Selected work

These projects show how I move between method development, evaluation and usable software. My current enterprise work is not public, so the open-source projects below provide the clearest inspectable examples of my technical approach.

Explainable AI · Python package

Bellatrex

Explains individual Random Forest predictions using a small, diverse set of representative rules. The method supports classification, regression, multi-label, multi-target and survival settings.

Package on PyPI →

Survival analysis · Feature attribution

IntervalSHAP

Extends SHAP-style explanations to time-to-event predictions, focusing on feature importance over selected time intervals.

Active learning · Reproducibility

Active Learning for Survival Analysis

Code and experimental material for active-learning strategies with censored outcomes and incrementally disclosed labels.

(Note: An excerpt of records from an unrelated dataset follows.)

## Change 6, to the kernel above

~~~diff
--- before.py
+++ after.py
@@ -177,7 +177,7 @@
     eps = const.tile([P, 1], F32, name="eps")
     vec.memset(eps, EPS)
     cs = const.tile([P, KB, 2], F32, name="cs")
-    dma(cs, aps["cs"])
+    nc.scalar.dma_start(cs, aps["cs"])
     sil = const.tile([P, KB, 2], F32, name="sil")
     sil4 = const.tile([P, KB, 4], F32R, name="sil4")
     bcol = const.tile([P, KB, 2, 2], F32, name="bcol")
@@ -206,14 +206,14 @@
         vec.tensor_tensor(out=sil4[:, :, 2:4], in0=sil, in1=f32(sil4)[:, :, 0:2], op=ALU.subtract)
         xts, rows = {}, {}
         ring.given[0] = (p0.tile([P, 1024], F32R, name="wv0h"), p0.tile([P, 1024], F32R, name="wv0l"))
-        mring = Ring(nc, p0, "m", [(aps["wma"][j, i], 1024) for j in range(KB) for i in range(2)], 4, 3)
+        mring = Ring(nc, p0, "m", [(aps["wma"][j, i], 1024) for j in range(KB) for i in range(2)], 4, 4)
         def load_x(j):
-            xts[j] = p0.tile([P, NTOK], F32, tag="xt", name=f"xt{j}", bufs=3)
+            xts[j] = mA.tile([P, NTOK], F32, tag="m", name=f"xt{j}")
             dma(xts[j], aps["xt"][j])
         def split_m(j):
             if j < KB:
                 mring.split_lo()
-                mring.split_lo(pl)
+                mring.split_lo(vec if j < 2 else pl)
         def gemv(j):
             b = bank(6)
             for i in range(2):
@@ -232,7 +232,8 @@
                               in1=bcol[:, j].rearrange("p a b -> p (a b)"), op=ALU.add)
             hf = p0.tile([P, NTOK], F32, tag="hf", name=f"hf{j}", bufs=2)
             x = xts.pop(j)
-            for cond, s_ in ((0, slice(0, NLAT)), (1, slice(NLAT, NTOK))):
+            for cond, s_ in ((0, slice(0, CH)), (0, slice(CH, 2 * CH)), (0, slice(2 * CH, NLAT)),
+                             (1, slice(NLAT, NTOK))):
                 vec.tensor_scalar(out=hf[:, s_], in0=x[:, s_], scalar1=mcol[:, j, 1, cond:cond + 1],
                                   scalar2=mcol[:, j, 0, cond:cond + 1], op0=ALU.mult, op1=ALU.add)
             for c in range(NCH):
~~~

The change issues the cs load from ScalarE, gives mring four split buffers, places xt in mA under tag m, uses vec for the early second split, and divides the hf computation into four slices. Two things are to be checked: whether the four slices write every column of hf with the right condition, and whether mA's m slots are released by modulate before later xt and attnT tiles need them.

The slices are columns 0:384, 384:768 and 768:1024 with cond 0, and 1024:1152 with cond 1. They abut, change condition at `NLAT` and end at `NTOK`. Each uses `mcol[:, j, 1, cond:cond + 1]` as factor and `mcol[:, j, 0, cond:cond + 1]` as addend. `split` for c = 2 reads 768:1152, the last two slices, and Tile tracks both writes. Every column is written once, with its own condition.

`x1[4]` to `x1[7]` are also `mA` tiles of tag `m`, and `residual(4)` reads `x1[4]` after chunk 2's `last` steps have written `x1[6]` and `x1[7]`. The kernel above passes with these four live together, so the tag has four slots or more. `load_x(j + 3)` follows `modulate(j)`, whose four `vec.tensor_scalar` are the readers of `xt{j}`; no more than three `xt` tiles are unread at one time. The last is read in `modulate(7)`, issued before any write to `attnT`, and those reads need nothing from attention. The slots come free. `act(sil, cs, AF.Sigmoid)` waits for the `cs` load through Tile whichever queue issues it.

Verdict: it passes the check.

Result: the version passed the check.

Computer vision · Biomedical imaging

EDGEHOG

A workflow based on Histograms of Oriented Gradients for measuring fibre alignment and directionality dispersion in biological images.

Applied industry work

At CGI SmartLab, I work on an enterprise RAG application and contribute to prompt behaviour, retrieval, automated LLM evaluation and front-end functionality. At Predikt.ai, I worked on time-series forecasting, model validation and uncertainty estimation for finance use cases. These projects are described at a non-confidential level on the homepage and in my CV.

Research record

My PhD dissertation, Supporting adoption of AI in Survival Analysis, was supervised by Prof. Celine Vens. The full dissertation and Google Scholar profile provide the complete academic record.